[EXTRACTED INFORMATION Boundary: Start]

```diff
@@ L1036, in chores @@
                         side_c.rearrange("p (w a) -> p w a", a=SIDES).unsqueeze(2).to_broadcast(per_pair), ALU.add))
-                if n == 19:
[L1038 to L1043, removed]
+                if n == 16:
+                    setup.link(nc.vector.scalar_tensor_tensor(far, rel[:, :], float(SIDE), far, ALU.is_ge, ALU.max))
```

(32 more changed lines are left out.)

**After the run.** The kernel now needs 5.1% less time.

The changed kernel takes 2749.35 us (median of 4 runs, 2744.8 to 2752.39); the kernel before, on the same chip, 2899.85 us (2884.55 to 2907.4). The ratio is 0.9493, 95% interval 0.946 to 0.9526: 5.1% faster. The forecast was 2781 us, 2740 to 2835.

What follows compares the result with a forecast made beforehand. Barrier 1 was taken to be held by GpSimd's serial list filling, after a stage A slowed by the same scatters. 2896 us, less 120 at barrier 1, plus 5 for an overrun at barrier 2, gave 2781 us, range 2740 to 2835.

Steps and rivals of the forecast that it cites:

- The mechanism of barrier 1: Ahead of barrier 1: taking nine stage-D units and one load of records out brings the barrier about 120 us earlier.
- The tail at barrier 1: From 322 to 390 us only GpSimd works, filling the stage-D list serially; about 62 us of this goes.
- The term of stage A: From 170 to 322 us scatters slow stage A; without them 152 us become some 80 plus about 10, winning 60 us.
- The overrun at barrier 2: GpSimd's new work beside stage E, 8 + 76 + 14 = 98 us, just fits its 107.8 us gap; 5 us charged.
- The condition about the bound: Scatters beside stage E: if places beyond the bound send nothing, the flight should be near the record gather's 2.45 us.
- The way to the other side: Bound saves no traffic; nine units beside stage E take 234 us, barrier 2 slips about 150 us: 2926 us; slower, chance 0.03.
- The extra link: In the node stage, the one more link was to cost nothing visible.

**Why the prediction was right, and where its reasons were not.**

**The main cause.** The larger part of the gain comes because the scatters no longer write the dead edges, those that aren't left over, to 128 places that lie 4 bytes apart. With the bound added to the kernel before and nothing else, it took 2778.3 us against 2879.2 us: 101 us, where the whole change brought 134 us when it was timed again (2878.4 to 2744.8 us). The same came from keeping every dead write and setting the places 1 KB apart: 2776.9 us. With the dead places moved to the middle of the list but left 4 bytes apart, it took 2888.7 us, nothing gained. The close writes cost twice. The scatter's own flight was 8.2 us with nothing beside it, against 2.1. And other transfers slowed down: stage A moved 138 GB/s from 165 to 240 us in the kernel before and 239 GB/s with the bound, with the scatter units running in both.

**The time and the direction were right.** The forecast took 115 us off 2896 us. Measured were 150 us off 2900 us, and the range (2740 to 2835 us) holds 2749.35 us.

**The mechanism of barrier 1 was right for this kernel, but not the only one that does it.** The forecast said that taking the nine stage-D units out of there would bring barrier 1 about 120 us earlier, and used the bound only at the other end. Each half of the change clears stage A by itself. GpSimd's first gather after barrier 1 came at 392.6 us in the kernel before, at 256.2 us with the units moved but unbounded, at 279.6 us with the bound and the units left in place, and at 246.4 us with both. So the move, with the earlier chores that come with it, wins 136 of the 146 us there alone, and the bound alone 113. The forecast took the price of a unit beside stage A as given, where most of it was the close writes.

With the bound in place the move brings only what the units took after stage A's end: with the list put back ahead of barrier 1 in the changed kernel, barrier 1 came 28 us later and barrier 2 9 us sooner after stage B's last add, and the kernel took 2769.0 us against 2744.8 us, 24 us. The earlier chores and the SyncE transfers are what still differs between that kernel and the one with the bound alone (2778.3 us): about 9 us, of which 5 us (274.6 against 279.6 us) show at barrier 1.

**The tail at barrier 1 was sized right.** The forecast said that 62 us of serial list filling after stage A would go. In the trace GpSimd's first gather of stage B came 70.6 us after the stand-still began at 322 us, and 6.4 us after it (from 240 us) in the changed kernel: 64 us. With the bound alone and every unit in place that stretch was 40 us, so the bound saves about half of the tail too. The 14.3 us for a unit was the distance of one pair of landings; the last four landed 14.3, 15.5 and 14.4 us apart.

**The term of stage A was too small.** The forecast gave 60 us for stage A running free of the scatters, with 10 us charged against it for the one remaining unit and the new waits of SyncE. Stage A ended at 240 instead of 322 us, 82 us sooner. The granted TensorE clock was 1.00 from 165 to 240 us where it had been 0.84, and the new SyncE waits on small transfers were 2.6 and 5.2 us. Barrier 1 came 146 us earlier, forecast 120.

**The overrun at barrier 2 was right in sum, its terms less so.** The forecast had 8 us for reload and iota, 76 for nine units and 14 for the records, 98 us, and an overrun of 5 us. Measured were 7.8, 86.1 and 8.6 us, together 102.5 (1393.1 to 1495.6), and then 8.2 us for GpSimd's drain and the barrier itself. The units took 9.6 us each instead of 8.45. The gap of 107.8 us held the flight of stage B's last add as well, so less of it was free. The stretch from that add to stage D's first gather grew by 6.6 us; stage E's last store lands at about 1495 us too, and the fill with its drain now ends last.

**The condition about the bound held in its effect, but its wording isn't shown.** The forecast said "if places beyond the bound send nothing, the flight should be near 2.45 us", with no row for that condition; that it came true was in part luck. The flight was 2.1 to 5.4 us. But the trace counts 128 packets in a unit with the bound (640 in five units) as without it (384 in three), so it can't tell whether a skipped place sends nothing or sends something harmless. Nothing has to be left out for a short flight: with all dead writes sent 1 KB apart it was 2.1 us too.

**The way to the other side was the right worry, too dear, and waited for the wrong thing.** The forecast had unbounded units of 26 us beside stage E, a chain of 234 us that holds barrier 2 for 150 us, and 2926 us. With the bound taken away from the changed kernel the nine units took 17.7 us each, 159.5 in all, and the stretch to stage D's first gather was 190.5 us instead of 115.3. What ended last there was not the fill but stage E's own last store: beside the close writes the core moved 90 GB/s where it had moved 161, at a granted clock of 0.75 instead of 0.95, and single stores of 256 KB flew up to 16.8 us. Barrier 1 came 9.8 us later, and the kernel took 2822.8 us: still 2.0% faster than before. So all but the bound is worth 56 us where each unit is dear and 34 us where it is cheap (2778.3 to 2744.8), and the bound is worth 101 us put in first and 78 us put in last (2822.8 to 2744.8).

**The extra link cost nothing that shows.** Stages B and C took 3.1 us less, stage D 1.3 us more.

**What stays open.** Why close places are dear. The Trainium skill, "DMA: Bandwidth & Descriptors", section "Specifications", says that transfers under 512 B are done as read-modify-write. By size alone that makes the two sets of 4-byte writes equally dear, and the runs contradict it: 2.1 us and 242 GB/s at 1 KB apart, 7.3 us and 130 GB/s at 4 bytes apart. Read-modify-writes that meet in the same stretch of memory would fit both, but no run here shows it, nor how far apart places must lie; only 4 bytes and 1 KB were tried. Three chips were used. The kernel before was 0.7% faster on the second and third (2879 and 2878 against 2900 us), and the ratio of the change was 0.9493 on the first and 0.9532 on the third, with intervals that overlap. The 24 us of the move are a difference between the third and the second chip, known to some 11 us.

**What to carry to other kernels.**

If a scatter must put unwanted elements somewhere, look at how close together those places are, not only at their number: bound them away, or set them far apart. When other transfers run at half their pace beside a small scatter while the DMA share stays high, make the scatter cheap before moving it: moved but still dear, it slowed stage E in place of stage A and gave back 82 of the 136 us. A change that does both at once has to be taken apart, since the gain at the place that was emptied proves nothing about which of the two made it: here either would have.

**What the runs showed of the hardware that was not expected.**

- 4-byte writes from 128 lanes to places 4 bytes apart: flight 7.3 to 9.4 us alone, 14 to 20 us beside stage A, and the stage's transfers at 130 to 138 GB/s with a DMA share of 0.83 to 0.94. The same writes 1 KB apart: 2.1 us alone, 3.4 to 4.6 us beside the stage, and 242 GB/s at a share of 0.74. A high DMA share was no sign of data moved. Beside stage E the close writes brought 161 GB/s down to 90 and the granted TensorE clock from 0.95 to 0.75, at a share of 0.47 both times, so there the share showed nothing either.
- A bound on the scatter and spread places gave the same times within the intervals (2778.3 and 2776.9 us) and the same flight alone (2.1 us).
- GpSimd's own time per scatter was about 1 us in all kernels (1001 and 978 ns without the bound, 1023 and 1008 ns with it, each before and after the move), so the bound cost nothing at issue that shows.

[EXTRACTED INFORMATION Boundary: End]

-- PROBLEM TO SOLVE --
Scan the entries for the word "plus". Report each line that has it.

-- EXERCISE RESPONSE --
What follows compares the result with a forecast made beforehand. Barrier 1 was taken to be held by GpSimd's serial list filling, after a stage A slowed by the same scatters. 2896 us, less 120 at barrier 1, plus 5 for an overrun at barrier 2, gave 2781 us, range 2740 to 2835.
- The term of stage A: From 170 to 322 us scatters slow stage A; without them 152 us become some 80 plus about 10, winning 60 us.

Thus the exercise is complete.